As the factor seem's to be between 0 and 1, you can multiply the factor with the string's length.
from random import random
def shuffle(string, factor):
string = list(string)
length = len(string)
if length < 2:
return string
shuffles = int(length * factor)
for i in xrange(shuffles):
i, j = tuple(int(random() * length) for i in xrange(2))
string[i], string[j] = string[j], string[i]
return "".join(string)
x = "computer"
print shuffle(x, .2)
print shuffle(x, .5)
print shuffle(x, .9)
coupmter
eocpumtr
rpmeutoc
If you want the first and the last characters to stay in place, simply split them and add them later on.
def CoolWordScramble(string, factor = .5):
if len(string) < 2:
return string
first, string, last = string[0], string[1:-1], string[-1]
return first + shuffle(string, factor) + last
You haven't defined what your "factor" should mean, so allow me to redefine it for you: A scrambling factor N (an integer) would be the result of swapping two random letters in a word, N times.
With this definition, 0 means the resulting word is the same as the input, 1 means only one pair of letters is swapped, and 10 means the swap is done 10 times.

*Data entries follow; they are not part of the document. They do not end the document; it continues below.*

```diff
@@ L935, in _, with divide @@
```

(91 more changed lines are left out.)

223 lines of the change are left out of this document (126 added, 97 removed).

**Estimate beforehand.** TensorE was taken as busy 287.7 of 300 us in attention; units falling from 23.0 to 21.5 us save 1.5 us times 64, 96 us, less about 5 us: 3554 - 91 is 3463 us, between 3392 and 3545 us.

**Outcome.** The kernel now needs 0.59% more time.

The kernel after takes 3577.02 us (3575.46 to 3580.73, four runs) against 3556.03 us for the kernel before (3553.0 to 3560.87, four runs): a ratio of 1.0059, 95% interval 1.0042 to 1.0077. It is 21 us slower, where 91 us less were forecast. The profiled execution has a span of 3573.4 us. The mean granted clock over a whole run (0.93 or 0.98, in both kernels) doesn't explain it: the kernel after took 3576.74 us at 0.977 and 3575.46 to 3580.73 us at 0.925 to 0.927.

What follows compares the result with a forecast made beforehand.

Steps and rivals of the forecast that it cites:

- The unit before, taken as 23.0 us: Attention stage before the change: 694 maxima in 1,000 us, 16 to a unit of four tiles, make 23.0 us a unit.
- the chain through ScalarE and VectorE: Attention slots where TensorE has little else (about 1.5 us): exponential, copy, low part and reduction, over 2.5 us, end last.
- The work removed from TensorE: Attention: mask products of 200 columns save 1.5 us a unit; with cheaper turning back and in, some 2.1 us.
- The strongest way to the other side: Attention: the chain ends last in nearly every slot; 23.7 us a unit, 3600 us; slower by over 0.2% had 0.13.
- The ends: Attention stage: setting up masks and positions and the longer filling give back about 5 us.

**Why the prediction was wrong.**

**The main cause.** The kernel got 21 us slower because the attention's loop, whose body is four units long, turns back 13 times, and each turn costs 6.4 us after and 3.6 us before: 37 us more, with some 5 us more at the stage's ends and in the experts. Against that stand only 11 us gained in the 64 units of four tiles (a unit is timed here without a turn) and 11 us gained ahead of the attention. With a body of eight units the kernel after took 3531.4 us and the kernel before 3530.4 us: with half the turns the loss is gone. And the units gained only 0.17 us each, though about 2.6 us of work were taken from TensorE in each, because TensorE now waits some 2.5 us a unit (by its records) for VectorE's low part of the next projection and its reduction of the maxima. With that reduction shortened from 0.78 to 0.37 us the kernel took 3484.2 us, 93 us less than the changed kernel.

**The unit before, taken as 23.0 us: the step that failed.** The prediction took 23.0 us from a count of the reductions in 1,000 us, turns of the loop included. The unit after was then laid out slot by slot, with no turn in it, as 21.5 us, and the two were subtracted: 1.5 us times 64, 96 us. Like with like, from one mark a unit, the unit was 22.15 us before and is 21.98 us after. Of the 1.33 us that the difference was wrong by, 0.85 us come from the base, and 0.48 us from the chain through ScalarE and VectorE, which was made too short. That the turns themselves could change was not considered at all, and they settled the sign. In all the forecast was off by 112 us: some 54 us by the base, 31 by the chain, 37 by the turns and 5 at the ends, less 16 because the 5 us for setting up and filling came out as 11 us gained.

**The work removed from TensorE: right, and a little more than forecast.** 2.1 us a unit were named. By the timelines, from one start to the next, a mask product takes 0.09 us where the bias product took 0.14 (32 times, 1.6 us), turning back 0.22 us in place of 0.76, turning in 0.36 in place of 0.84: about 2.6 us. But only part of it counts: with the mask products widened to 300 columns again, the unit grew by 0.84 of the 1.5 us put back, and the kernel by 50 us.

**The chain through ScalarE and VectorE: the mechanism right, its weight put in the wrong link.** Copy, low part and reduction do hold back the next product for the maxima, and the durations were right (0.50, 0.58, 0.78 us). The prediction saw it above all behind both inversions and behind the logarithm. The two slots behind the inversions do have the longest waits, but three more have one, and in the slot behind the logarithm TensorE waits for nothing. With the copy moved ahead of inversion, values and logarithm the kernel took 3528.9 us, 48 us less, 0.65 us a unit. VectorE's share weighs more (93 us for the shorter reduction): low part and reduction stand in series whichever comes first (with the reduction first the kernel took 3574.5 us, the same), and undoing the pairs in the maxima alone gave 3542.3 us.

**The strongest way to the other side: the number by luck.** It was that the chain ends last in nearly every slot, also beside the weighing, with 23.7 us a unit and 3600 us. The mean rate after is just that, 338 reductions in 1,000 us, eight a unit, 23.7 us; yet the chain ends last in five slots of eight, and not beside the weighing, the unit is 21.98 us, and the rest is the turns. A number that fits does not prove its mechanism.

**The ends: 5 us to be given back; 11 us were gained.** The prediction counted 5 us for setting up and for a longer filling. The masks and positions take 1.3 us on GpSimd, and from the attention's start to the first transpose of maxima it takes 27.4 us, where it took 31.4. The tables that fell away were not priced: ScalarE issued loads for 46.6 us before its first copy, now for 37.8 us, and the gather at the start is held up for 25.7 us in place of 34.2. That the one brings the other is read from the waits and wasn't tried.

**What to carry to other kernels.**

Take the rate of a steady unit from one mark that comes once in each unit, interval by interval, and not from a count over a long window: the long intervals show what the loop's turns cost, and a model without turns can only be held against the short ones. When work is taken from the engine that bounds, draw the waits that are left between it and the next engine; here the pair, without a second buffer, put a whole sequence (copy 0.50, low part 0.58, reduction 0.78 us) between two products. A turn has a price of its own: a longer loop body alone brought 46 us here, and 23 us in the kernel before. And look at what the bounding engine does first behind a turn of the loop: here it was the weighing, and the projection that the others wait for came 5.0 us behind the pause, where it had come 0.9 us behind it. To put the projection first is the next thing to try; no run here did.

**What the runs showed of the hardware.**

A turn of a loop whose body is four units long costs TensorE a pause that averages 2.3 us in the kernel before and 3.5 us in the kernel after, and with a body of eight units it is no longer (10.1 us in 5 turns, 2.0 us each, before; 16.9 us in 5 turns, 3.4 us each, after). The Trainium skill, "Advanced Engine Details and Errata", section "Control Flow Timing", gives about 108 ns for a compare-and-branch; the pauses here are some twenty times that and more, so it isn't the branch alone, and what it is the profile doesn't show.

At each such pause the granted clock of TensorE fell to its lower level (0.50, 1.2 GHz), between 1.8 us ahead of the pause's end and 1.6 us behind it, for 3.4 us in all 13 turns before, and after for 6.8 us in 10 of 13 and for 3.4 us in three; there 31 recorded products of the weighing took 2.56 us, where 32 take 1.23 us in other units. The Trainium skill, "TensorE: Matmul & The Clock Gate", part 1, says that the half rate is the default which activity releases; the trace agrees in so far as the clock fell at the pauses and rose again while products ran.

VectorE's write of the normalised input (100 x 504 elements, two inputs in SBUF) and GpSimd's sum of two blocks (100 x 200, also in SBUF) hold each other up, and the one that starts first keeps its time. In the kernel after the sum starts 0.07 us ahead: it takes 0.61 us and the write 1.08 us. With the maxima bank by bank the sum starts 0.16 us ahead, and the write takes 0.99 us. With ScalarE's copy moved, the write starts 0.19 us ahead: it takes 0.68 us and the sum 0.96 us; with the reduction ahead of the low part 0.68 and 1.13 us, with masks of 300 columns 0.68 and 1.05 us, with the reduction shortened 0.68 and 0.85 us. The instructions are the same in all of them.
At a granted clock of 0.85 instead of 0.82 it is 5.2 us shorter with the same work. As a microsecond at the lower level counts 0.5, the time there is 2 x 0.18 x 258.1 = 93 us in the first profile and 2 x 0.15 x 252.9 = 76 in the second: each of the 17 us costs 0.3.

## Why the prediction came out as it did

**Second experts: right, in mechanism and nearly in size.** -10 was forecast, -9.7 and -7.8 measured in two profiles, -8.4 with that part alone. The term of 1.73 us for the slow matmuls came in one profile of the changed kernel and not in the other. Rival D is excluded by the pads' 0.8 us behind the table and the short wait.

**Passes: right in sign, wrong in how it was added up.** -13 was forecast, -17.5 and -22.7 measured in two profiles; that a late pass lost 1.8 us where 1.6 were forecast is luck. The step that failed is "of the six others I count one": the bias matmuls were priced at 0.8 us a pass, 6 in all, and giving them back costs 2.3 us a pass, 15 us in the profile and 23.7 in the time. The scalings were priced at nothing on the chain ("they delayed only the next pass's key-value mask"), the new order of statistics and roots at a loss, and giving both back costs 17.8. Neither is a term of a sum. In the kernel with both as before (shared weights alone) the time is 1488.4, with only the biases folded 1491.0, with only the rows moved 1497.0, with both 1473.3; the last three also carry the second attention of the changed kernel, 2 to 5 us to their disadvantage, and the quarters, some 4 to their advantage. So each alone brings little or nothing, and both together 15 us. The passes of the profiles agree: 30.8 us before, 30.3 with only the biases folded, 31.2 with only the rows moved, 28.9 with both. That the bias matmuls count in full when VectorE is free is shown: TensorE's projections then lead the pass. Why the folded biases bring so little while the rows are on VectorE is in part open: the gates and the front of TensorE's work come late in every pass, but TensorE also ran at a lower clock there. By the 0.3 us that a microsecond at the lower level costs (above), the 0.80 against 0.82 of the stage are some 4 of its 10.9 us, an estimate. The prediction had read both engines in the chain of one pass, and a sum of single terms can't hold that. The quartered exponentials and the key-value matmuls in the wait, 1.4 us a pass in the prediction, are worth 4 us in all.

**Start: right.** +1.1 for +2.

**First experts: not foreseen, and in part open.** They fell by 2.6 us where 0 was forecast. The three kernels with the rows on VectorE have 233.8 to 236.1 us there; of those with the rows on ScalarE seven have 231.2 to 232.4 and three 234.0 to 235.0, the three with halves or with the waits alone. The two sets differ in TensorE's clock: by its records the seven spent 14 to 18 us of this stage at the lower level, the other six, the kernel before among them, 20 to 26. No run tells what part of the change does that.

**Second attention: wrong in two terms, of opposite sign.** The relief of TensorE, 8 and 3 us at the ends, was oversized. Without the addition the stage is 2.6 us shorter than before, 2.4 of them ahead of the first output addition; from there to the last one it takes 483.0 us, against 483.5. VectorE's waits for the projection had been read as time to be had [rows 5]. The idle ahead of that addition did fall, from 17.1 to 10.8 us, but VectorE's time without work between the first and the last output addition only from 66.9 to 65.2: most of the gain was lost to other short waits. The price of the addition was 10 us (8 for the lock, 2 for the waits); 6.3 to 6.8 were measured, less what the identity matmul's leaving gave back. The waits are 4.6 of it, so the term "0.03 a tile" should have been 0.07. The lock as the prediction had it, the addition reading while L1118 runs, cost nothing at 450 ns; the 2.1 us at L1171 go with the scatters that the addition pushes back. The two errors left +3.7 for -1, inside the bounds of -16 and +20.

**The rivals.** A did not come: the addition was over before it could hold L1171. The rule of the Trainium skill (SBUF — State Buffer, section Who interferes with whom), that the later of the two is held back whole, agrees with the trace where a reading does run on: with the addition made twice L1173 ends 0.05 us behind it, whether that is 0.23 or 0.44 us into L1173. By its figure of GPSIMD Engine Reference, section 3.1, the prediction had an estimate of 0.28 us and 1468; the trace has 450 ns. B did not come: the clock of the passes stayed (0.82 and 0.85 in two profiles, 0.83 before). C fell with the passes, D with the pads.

You can make the "factor" roughly correspond to the number of times two adjacent letters of the word switch their positions (a transposition).
In each transposition, choose a random position (from 0 through the length-minus-two), then switch the positions of the letter at that position and the letter that follows it.
It could be implemented many ways, but here is my solution:
Wrote a function that just changes a letter's place:
def scramble(s):
s = list(s) #i think more easier, but it is absolutely performance loss
p = s.pop(random.randint(0, len(s)-1))
s.insert(random.randint(0, len(s)-1), p)
return "".join(s)
And wrote a function that apply to a string many times:
def scramble_factor(s, n):
for i in range(n):
s = scramble(s)
return s
Now we can use it:
>>> s = "paragraph"
>>> scramble_factor(s, 0)
'paragraph'
>>> scramble_factor(s, 1)
'pgararaph'
>>> scramble_factor(s, 2)
'prahagrap'
>>> scramble_factor(s, 5)
'pgpaarrah'
>>> scramble_factor(s, 10)
'arpahprag'
Of course functions can be combined or nested, but it is clear I think.
Edit:
It doesn't consider distance, but the scramble function easily replaced just for swapping adjacent letters. Here is one:
def scramble(s):
if len(s)<=1:
return s
index = random.randint(0, len(s)-2)
return s[:index] + s[index + 1] + s[index] + s[index+2:]
You could do a for-loop that counts down to 0.
Convert the String into a Char-Array and use a RNG to choose 2 letters to swap.